Repository files navigation

TS-Mock-Proxy

A "Zero-Config" mock server that instantly generates a functional REST API from your TypeScript interfaces. Write your types, get a working API. Perfect for frontend developers who need to work independently of the backend.


Tech Stack

Built with TypeScript, Express, and Swagger UI. Uses Intermock for type analysis and Faker for realistic test data generation.


Quick Start

Installation

# Clone the project
git clone <repo-url>
cd ts-mock-proxy

# Install dependencies
npm install

# Build the project
npm run build

Usage

Step 1: Define your TypeScript types

Mark interfaces with // @endpoint to expose them as API endpoints:

// types/user.ts
// @endpoint
export interface User {
  id: number;
  name: string;
  email: string;
  role: 'admin' | 'user';
}

Step 2: Start the mock server

Interactive Mode (Recommended)

npm run dev
# or
npx ts-mock-proxy

You'll be prompted for:

  • Types directory location
  • Server port (default: 8080)
  • Optional features (hot-reload, caching, latency simulation)

CLI Mode (Automation)

Use command-line options for scripting or CI/CD:

# Basic usage - specify your types directory
npx ts-mock-proxy --types-dir ./types --port 3000

# Examples
npx ts-mock-proxy --types-dir ./types --port 3000 --verbose

# With latency simulation
npx ts-mock-proxy --types-dir ./types --port 3000 --latency 500-2000

# Disable features
npx ts-mock-proxy --types-dir ./types --no-cache --no-hot-reload

Available CLI Options

Options:
  -t, --types-dir <path>        Directory with TypeScript types (required)
  -p, --port <number>           Server port (default: 8080)
  -l, --latency <range>         Latency simulation "min-max" (e.g., 500-2000)
  --no-hot-reload               Disable auto-reload on changes
  --no-cache                    Disable schema caching
  -v, --verbose                 Enable verbose logging
  -h, --help                    Show help

Step 3: Call your API

# Single object
curl http://localhost:8080/user
# → {"id": 482, "name": "John Doe", "email": "john.d@gmail.com", "role": "admin"}

# Array of objects (plural) — with pagination metadata
curl http://localhost:8080/users
# → {"data": [...], "meta": {"total": 100, "page": 1, "pageSize": 20, "totalPages": 5}}

Step 4: View API Documentation

Access the auto-generated Swagger UI:

http://localhost:8080/api-docs

All endpoints are documented with examples and you can test them directly from your browser.

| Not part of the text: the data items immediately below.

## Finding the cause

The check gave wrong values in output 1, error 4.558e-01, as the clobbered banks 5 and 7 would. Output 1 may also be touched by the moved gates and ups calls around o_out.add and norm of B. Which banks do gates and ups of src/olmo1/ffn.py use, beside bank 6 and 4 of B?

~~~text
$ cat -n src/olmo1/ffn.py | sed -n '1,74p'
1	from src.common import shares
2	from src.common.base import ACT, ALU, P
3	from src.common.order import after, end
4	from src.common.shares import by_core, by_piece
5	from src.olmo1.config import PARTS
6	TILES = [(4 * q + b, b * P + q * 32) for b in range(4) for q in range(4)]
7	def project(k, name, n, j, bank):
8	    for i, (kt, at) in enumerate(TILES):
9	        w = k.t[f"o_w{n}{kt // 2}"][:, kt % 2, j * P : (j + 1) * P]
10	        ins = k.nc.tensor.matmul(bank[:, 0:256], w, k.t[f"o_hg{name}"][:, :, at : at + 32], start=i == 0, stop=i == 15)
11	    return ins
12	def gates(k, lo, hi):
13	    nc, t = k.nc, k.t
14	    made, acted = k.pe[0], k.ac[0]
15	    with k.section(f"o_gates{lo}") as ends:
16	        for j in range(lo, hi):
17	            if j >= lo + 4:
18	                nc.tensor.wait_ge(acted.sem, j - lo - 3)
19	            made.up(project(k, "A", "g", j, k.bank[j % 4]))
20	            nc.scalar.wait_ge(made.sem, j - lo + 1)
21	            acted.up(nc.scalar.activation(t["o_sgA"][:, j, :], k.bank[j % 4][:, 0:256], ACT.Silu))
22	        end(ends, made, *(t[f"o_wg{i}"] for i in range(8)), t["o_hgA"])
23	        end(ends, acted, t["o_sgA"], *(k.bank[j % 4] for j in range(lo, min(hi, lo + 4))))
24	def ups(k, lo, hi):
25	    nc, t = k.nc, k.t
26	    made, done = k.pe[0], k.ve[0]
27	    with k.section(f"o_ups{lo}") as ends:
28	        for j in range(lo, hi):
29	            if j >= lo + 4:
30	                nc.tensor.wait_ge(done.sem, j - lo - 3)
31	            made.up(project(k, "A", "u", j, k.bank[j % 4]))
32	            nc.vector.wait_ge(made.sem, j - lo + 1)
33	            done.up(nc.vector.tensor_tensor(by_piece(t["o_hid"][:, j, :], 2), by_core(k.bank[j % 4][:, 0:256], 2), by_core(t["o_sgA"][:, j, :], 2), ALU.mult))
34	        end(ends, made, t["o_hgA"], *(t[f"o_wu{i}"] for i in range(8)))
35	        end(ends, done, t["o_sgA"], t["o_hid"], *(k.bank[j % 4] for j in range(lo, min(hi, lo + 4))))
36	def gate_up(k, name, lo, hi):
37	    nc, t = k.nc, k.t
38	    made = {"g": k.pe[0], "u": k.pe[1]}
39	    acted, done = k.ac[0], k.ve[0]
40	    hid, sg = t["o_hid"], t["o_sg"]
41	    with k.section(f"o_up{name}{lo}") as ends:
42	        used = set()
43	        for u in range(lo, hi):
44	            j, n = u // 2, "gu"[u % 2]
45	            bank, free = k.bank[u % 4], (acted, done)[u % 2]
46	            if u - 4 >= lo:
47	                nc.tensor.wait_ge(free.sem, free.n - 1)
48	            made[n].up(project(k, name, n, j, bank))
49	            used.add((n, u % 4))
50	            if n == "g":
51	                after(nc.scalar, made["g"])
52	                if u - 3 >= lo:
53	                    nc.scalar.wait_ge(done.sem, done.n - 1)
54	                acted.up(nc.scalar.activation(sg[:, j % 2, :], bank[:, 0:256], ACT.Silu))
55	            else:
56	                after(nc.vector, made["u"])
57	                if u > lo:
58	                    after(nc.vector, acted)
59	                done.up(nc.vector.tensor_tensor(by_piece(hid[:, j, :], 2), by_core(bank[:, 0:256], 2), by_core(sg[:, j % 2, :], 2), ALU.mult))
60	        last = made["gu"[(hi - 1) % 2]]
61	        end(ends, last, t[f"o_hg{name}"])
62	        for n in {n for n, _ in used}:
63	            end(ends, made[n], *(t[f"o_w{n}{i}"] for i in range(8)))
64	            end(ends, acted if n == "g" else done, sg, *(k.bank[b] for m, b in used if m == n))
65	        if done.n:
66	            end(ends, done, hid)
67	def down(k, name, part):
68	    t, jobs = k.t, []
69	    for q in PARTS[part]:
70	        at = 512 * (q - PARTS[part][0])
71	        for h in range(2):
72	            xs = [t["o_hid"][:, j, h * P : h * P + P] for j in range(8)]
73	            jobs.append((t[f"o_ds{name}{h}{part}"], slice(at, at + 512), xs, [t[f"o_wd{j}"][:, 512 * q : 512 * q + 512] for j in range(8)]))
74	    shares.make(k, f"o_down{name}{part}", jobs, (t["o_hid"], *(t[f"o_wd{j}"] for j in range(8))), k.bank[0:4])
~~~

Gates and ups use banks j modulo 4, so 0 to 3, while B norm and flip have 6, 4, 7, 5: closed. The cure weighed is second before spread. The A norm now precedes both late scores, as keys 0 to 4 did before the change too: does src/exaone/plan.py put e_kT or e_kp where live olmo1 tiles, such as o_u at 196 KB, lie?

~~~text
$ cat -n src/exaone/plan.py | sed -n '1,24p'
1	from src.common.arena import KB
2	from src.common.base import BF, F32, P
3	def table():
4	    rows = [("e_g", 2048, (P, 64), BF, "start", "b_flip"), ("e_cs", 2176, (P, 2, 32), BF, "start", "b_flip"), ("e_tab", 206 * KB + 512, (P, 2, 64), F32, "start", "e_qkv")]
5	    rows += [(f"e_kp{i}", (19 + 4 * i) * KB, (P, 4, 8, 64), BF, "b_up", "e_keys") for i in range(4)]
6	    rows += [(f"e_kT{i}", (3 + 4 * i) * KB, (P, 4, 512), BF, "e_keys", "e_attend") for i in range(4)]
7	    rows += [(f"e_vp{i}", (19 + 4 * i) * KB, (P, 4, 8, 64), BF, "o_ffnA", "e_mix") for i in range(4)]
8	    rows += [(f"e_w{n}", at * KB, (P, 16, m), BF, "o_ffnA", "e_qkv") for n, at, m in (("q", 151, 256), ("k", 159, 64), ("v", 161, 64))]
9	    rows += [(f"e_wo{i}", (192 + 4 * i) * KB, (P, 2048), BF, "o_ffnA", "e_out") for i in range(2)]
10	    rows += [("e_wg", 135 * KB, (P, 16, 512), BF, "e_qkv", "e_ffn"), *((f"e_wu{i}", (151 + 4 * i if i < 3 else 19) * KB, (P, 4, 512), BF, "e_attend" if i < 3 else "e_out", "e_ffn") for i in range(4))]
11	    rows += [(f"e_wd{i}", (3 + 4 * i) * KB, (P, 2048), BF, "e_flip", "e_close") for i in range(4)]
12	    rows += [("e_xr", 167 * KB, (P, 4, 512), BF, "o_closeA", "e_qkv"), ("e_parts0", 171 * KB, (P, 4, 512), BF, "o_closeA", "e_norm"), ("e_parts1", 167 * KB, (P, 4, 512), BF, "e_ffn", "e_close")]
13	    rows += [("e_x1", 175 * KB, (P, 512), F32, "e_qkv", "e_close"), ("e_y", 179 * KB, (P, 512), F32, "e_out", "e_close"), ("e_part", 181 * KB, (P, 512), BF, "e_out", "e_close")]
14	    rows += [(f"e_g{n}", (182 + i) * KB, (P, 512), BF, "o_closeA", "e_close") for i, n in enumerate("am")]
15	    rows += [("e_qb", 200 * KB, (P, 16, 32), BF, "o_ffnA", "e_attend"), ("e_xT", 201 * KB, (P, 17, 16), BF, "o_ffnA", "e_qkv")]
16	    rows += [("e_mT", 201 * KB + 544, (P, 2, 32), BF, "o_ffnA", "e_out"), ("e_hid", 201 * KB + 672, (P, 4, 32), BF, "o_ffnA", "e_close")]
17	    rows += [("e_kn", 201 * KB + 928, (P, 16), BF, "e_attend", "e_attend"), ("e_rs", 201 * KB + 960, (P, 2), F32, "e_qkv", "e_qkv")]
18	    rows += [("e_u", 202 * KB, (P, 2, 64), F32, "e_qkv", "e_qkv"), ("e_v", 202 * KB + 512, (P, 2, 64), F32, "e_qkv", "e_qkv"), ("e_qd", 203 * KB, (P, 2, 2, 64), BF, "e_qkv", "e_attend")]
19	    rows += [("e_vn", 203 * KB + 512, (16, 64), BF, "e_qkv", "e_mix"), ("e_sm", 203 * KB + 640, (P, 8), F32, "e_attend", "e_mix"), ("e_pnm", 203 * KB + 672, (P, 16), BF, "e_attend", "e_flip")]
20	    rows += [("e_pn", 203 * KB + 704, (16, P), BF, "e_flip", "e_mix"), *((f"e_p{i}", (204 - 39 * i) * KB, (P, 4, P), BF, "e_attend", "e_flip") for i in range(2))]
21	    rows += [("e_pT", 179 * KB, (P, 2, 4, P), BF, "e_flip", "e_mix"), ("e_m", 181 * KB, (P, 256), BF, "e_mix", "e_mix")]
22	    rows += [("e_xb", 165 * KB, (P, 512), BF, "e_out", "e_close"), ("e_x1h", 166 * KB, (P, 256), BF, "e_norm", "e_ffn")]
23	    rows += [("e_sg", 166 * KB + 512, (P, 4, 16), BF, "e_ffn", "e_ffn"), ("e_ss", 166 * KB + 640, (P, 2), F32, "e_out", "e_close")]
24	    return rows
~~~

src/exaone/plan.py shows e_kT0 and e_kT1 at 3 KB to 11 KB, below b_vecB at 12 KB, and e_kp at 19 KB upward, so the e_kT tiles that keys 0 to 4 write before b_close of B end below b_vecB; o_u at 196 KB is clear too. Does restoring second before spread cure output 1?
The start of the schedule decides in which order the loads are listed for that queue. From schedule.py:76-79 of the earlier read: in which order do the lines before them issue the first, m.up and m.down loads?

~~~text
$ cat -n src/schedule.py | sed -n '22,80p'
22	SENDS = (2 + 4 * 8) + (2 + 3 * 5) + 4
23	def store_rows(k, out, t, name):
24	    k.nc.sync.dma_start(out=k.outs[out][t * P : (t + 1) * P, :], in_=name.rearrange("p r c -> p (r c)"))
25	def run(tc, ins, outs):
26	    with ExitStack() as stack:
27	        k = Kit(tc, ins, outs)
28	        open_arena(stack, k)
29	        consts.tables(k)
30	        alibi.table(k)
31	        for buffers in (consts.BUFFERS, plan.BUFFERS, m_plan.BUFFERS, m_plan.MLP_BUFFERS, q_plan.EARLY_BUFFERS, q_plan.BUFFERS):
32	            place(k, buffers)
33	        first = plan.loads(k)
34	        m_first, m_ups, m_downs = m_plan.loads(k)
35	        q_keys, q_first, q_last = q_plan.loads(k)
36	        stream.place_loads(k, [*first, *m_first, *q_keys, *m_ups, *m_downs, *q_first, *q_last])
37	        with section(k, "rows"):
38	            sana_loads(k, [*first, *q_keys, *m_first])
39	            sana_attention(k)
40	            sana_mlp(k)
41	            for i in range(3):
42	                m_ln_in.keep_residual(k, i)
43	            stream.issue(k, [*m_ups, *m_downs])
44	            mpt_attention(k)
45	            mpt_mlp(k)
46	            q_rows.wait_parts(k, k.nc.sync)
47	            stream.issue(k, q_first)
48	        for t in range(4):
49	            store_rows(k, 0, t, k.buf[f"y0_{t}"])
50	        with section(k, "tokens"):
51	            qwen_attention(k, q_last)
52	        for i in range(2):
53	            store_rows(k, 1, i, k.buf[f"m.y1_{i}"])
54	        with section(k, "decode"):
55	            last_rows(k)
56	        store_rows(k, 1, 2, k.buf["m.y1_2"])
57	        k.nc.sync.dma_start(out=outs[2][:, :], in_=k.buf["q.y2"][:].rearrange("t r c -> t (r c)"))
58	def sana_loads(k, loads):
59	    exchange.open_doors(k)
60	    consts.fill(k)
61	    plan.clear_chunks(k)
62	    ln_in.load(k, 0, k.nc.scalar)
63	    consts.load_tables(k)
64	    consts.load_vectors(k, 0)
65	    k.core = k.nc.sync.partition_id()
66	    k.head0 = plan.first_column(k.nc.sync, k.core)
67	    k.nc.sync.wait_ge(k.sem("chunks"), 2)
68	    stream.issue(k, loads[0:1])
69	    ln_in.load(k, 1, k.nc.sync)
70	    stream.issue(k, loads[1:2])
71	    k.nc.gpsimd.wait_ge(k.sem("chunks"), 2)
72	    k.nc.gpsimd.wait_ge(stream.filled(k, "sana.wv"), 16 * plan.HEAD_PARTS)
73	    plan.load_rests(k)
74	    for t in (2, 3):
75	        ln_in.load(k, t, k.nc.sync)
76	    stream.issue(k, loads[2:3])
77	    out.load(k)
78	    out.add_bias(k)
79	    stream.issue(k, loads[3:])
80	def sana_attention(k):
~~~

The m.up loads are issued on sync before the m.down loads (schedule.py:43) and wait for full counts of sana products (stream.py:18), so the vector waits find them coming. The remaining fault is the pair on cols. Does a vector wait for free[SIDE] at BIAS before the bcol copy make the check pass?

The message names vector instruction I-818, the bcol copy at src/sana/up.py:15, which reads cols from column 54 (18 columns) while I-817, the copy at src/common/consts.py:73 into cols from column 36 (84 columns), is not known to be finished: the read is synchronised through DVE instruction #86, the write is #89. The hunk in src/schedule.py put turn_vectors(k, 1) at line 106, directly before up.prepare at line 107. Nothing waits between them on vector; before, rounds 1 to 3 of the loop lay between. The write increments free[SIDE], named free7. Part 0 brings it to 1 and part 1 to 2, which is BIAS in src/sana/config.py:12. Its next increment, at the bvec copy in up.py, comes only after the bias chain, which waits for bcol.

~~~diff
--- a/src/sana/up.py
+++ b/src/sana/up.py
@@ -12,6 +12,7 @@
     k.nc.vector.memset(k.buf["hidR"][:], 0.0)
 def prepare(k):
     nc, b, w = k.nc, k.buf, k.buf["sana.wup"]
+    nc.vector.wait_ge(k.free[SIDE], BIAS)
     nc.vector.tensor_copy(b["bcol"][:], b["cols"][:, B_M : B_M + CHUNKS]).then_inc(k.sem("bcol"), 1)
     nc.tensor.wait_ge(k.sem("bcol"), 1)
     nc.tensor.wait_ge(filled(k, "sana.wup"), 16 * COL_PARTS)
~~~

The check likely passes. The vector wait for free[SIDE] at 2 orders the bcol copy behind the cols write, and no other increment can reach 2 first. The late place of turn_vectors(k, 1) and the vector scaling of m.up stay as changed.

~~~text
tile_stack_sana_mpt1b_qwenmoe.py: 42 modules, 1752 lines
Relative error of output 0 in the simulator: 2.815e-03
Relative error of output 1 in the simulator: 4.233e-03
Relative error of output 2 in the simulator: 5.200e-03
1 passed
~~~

Pagination, Filtering & Sorting

All list endpoints (plural routes that return an array) support pagination, filtering, and sorting via query parameters. Responses always use the envelope format:

{
  "data": [...],
  "meta": {
    "total": 100,
    "page": 2,
    "pageSize": 20,
    "totalPages": 5
  }
}

The server generates a pool of 100 mock items and applies your filters/sort/pagination to that pool, so total and totalPages reflect realistic numbers.

Pagination

Param Default Max Description
page 1 Page number (1-based)
pageSize 20 100 Items per page
GET /users?page=2&pageSize=50

Filtering

Convention Applies to Example Description
field=value string, number, boolean status=active Exact match (case-insensitive for strings)
field_contains=value string email_contains=@example.com Substring match (case-insensitive)
field_gte=value number, date price_gte=10, createdAt_gte=2024-01-01 Greater than or equal
field_lte=value number, date price_lte=100, createdAt_lte=2024-12-31 Less than or equal

Multiple filters are combined with AND logic. Unknown fields are silently ignored. Date values must be ISO 8601.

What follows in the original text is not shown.